200px-tearsposter1Right now Wisit has a couple announced projects, most notably Armful, his take on the martial arts genre. Buzz about this film has been on and off since news of it originated in 2006, but there is no word on the progress of the production due to funding issues. Hopefully this will be settled soon, because just imaging his style on a martial arts movie makes my heart beat a little faster. Until then, I recommend looking up some of his ads at http://www.filmfactory.org because they are out of this world.

  1. hoodwinked says

    Вот это я понимаю, написано, так написано!

  2. Timosh says

    Я очень заинтересовался вашим ресурсом.
    А не связаться ли нам в личке для более подробного обсуждения статьи?

  3. Hawk says

    Меня весьма заинтересовал ваш ресурс.
    Могу ли я связаться с вами в асе для более подробного обсуждения темы?

  4. quack says

    Прочитал с интересом

  5. lundin says

    Классная статья – спасибо

  6. spooning says

    Очень было интересно читать

  7. groin says

    Спасибо за Ваш труд

  8. Philip O'Mara says

    Read a great new sporting comedy, entitled Classes Apart.
    This is an adult sporting comedy that follows the fortunes of Paul Marriot, the secretary of the Barnstorm Village Sunday soccer team and coach of a school cricket team in Yorkshire, England. The story describes the remarkable camaraderie between the players and supporters of this little club and their desire to achieve success. The team had previously been known more for its antics off the field, rather than their performances on it.

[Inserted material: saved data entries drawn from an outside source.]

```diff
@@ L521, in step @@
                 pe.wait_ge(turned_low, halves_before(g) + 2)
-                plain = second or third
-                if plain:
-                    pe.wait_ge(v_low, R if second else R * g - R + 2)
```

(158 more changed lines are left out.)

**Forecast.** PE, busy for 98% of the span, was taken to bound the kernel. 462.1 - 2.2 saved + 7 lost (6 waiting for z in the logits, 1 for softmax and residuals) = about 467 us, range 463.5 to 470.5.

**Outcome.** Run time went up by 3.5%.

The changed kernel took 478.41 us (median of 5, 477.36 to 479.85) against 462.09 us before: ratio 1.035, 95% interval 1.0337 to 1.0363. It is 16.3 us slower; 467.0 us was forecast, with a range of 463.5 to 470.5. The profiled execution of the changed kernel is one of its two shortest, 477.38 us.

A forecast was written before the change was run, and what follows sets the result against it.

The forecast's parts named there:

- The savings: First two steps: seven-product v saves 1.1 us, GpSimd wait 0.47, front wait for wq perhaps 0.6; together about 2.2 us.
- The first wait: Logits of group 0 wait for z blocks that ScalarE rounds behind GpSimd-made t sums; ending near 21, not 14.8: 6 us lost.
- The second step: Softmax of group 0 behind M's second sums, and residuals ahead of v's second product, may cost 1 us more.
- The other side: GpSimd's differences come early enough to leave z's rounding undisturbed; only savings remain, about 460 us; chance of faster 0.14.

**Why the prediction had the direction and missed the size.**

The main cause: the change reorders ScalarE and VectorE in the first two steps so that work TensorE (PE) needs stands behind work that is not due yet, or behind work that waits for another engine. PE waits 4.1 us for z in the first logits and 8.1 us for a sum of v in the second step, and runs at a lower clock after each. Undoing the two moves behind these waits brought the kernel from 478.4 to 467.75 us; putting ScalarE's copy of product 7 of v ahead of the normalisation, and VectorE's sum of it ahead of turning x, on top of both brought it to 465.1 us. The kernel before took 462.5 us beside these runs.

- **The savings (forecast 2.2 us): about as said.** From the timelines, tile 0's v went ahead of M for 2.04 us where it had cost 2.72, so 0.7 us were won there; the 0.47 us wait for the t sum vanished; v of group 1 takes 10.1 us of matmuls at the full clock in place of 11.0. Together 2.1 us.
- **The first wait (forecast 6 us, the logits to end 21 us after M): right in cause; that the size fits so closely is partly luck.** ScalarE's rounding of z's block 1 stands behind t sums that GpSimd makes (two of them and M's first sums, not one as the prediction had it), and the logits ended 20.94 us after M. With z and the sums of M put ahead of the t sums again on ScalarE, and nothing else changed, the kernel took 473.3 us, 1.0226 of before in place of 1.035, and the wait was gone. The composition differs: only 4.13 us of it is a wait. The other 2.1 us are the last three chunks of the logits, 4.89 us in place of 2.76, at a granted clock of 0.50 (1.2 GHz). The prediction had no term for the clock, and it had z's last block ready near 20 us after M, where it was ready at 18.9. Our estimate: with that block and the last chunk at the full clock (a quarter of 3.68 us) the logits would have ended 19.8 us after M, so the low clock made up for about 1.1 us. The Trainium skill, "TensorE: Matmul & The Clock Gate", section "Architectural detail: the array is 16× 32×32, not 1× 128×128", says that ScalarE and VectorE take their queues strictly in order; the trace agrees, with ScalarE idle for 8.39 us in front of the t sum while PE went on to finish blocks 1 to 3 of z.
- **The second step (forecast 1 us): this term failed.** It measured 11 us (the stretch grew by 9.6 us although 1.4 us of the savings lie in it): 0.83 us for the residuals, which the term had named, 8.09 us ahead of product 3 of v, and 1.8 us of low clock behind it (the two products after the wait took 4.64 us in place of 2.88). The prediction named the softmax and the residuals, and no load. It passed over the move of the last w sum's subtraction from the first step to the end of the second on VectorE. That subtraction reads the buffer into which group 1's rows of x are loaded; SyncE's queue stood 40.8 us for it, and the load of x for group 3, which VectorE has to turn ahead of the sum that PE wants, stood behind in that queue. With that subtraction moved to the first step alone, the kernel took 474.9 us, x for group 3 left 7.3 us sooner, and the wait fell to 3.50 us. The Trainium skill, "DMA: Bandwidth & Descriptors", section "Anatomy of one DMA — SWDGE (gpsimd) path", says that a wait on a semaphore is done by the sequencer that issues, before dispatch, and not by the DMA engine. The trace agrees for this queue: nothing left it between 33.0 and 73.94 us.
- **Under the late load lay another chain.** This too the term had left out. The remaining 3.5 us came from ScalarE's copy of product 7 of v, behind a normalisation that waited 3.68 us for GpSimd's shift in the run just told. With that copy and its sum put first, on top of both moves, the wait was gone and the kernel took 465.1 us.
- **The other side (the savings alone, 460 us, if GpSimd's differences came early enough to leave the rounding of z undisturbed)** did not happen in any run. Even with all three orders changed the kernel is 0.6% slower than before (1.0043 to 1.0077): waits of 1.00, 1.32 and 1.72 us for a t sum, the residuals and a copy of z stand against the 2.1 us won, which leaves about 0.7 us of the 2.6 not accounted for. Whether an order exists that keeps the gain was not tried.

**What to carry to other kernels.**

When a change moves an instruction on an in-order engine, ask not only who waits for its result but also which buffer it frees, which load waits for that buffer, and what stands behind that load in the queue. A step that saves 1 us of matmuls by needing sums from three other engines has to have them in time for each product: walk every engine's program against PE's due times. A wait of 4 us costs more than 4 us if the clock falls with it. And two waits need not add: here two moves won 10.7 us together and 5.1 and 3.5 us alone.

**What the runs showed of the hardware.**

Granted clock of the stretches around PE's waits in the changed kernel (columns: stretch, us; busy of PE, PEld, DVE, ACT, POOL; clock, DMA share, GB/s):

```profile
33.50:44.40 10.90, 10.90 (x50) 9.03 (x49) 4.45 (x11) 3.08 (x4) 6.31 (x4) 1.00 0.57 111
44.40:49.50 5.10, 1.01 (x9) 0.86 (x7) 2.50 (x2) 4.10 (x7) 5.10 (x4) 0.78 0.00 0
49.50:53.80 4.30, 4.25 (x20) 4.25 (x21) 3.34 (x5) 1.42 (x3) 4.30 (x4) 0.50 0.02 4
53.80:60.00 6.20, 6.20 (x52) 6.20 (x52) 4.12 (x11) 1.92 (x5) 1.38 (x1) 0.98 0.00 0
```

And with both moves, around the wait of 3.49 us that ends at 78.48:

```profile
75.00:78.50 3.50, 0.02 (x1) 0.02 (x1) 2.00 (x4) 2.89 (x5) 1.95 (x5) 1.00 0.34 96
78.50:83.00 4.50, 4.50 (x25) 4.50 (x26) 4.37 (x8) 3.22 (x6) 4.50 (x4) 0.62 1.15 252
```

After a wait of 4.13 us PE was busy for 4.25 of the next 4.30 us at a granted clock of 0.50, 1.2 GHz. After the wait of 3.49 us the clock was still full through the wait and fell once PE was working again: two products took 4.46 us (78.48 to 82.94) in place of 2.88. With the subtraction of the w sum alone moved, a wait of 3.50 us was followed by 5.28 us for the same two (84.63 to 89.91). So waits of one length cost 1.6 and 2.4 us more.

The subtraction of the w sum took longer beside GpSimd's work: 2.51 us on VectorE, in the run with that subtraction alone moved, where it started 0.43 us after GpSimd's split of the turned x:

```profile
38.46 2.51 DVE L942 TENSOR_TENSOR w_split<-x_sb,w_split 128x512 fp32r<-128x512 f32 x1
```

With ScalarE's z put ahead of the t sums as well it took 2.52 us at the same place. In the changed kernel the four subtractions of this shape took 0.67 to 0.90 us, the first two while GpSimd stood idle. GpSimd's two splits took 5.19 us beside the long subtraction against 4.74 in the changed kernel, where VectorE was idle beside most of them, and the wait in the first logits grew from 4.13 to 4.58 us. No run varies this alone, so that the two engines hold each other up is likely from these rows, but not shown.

    During his time at the club he meets and becomes involved with Emma Potter, who is the sister of James Potter, a major player for their bitter rivals Moortown Inn. Thus, begins an entangled web of romance and conflict. He also begins working at Derry High School, a school with a poor reputation of academic success, where he becomes coach of the school cricket team. Here he develops an amazing relationship with the children and they embark on an epic journey.

  9. Márcio says

    I’ve only seen Citizen Dog, I liked it but didn’t love it, visually it’s a gorgeous film but I couldn’t connect with the story, but it’s still a very unique piece of filmmaking and well worth a watch. I’ve been meaning to see TOTBT for a while now but I haven’t come around to it yet and never heard of The Unseeable before, being that I’m a huge horror fan I’m definitely interested in seeing it.

    How about Pen-Ek Ratanaruang? He’s my favorite Thai director, his movies are always fun and enjoyable but 2003’s Last Life in the Universe is easily one of my favorite movies of this decade. Anyone a fan?

    1. Ricky says

      Wish I could say I have seen his films but I have not. My friend in New York raved about him. Perhaps one day we can get a column on the Auteur Theory about this director. What I love about the columns is that it gives our site a chance to cover film makers we never get around to doing on the show. Perhaps one day.

    2. Madeleine says

      I haven’t seen any of his films yet! Although I have a copy of Invisible Waves, and I keep meaning to check out Last Life in the Universe considering it stars the always excellent Tadanobu Asano. Thanks for the recommendation, I should get around to watching these.

      Thanks for reading too :D

      1. Márcio says

        I was a bit underwhelmed by Invisible Waves but I think it was hurt by my insanely high expectations after Last Life in the Universe, maybe it’s time to give it another go.

  10. Ferinannnd says

    Огромное СПАСИБО! Этот блог – супер!!!

  11. Ricky says

    I have only seen Tears of a Black Tiger and I was highly recommending it to our listeners when we review The Good, The Bad and the Wierd. Great article. Once again you have inspired me to do another director speical on the show.